The restriction of any derivative of $G$ to any line parallel to the real axis belongs to $L^2$, since for fixed $\eta$ we have
$$G(\xi + i\eta) = \int_a^b g(y) e^{i(\xi+i\eta)y}\,dy = \int_{-\infty}^\infty \left(g(y)e^{-\eta y}\right)e^{i\xi y}\,dy,$$
so $\xi \mapsto G(\xi+i\eta)$ is - modulo a normalisation factor - the inverse Fourier transform of the $L^2$-function $y\mapsto g(y)e^{-\eta y}$, hence belongs to $L^2(\mathbb{R})$.
Conversely, by one of the classical Paley-Wiener theorems, any entire function $F$ of exponential type $K$ such that the restrictions of $F$ to lines parallel to the real axis are square integrable, is the holomorphic Fourier transform of an $L^2$-function with support in $[-K,K]$.
A: The Fourier operator acting on $L^2(\mathbb R)$ is an invertible isometry. 
So $\mathcal{F}^{-1}(\mathcal{F}(f))=f$ and since the map $\mathcal{F}(f)$ is supported on $[-\pi,\pi]$, it belongs to $L^1(\mathbb R)$.

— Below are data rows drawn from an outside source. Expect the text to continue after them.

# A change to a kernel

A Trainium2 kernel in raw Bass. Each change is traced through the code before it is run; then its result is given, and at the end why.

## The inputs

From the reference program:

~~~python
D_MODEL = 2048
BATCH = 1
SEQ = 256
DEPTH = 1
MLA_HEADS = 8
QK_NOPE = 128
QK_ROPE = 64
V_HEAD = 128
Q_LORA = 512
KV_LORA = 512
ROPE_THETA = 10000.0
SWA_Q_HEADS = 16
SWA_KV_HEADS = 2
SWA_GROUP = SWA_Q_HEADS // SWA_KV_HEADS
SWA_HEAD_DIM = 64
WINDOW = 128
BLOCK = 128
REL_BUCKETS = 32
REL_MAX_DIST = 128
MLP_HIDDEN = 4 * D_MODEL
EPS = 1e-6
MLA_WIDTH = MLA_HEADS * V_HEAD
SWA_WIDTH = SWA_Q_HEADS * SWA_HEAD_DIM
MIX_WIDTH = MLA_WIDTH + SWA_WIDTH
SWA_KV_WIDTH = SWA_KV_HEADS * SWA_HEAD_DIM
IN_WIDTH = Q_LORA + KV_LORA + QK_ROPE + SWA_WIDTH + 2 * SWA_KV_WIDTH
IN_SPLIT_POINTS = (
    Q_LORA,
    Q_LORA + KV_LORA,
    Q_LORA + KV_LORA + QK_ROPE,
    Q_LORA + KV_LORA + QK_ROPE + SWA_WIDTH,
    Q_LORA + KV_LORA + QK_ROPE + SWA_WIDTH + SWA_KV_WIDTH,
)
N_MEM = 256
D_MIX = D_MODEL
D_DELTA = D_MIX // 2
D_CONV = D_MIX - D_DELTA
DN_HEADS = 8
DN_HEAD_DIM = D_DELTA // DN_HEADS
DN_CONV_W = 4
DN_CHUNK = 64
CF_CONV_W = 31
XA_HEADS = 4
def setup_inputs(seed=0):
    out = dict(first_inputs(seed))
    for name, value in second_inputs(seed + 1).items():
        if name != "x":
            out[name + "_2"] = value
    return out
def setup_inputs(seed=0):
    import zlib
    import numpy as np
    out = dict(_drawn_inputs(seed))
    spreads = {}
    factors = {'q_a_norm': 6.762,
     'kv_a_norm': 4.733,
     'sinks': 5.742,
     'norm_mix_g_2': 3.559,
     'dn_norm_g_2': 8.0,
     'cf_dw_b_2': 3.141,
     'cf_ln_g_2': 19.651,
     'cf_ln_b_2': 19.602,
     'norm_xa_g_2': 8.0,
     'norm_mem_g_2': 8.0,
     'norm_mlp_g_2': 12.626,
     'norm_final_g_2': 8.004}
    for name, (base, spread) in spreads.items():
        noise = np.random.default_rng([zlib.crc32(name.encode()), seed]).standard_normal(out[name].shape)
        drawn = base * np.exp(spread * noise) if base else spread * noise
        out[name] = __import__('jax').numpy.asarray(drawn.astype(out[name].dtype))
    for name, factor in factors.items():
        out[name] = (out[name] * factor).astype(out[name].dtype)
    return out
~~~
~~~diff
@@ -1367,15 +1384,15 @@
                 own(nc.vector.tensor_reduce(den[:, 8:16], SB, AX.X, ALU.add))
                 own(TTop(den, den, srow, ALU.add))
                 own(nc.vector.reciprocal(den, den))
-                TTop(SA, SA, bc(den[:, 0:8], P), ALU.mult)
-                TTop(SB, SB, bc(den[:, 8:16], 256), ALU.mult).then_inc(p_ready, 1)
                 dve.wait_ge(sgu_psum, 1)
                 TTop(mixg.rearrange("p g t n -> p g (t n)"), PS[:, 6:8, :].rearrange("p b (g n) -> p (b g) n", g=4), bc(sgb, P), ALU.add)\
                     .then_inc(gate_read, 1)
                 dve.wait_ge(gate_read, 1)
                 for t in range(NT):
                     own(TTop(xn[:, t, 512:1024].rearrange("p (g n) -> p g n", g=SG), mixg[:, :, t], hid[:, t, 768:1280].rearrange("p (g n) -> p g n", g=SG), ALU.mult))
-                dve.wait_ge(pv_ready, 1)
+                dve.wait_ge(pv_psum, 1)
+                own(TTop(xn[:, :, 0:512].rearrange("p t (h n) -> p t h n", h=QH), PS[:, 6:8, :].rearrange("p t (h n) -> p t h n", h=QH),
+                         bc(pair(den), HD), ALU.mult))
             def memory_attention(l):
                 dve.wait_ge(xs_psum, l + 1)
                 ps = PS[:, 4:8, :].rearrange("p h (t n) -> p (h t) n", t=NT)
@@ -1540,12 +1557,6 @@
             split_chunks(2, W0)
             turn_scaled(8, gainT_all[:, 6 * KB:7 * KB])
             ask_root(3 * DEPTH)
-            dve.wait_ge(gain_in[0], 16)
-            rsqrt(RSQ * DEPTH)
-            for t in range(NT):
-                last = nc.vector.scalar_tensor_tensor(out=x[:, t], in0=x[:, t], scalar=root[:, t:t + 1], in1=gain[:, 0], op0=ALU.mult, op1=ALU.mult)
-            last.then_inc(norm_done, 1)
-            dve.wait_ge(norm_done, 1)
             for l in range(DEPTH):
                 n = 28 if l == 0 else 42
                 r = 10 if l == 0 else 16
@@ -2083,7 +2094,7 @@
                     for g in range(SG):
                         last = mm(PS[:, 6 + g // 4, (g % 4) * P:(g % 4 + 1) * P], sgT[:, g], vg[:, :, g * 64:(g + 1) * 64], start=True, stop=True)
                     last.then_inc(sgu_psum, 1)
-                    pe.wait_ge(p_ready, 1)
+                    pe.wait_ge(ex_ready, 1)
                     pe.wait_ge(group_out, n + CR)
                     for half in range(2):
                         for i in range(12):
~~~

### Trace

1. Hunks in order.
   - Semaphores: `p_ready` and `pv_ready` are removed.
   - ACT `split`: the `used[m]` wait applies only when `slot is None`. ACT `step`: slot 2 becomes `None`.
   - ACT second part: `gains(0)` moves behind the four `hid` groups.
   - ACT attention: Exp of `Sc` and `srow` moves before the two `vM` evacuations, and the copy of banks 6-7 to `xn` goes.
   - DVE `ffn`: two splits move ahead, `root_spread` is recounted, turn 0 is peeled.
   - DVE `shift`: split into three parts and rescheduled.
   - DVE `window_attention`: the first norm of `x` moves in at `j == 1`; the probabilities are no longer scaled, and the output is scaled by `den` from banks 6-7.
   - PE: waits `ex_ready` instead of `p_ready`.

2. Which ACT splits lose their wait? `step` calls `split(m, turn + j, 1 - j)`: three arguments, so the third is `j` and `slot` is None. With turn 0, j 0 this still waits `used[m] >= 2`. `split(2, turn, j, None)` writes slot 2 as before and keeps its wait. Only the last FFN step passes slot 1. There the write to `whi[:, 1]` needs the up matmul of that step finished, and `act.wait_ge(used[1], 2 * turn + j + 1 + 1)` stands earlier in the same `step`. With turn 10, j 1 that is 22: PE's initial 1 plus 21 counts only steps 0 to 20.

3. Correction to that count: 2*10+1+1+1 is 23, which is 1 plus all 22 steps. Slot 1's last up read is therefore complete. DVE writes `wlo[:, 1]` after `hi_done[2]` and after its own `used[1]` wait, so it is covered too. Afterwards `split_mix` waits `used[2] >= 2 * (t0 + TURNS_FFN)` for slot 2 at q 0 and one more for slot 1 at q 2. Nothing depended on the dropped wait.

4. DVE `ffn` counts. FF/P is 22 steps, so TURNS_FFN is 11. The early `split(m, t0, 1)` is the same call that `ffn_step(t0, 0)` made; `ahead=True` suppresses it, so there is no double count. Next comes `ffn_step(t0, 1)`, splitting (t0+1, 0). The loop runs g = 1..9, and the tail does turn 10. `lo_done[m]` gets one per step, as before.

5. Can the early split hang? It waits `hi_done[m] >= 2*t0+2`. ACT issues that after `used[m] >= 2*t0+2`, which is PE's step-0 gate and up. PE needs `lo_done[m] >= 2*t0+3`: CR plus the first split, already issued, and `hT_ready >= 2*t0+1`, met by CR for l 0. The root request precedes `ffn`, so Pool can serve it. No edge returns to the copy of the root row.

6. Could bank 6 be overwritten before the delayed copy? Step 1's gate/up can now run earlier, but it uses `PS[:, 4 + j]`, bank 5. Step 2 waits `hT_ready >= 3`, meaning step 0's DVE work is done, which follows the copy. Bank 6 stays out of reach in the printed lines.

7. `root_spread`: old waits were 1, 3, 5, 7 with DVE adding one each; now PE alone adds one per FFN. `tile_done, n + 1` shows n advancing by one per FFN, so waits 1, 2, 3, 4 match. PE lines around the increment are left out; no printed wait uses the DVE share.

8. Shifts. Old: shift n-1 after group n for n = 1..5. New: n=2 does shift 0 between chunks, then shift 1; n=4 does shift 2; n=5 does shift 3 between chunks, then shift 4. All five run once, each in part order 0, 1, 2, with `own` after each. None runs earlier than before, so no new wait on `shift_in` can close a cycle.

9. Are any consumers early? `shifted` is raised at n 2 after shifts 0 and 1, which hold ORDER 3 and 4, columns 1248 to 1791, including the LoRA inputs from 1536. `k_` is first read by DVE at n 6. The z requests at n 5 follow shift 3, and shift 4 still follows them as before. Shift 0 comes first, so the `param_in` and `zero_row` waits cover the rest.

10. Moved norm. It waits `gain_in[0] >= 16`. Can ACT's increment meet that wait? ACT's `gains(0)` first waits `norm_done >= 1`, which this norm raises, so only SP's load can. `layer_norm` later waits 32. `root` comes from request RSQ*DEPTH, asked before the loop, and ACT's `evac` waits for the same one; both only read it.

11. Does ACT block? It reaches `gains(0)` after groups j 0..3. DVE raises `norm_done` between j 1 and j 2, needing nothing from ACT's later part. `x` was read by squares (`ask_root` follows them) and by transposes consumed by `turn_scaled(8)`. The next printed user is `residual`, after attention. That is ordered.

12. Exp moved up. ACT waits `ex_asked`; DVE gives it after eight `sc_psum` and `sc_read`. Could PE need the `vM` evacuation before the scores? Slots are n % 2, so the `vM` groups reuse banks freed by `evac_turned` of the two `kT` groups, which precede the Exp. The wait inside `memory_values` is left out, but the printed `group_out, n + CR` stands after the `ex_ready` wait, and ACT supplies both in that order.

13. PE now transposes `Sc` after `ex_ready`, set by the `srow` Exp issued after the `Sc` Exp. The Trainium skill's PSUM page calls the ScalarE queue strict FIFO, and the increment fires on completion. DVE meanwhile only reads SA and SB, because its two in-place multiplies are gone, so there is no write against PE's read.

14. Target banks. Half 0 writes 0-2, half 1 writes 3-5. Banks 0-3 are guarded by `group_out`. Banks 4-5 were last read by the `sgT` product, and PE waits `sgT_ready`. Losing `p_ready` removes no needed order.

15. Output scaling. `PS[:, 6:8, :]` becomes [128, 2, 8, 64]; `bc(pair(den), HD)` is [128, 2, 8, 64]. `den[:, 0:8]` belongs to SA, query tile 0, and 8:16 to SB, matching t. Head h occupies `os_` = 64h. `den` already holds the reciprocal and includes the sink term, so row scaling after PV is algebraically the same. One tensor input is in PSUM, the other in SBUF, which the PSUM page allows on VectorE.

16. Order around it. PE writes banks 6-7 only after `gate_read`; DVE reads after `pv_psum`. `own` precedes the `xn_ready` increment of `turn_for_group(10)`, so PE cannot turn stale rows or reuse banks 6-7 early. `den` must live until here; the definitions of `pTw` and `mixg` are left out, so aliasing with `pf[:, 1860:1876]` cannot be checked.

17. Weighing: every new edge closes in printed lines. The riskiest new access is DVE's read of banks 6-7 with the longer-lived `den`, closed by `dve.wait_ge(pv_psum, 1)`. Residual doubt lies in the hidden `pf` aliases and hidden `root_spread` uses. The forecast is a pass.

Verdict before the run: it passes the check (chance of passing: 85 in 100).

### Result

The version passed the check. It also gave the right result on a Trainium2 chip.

Indeed, using Cauchy-Schwarz in $L^2([-\pi,\pi])$, we get: 
$$\int_{\mathbb R}  |\mathcal{F}(f)(y)|dy = \int_{-\pi}^\pi |\mathcal{F}(f)(y)|dy \leq \sqrt{2\pi}\left(\int_{-\pi}^\pi |\mathcal{F}(f)(y)|^2dy \right)^{1/2} \leq \sqrt{2\pi}\|\mathcal{F}(f)\|_2$$ 
Now, you should know that the Fourier operator (or its inverse) sends $L^1(\mathbb R)$ to $\mathcal{C}_0(\mathbb R)$, the space of continuous functions vanishing at $\pm\infty$.
Hence $\mathcal{F}^{-1}(\mathcal{F}(f))$ has to be continuous i.e. $f$ has to be continuous.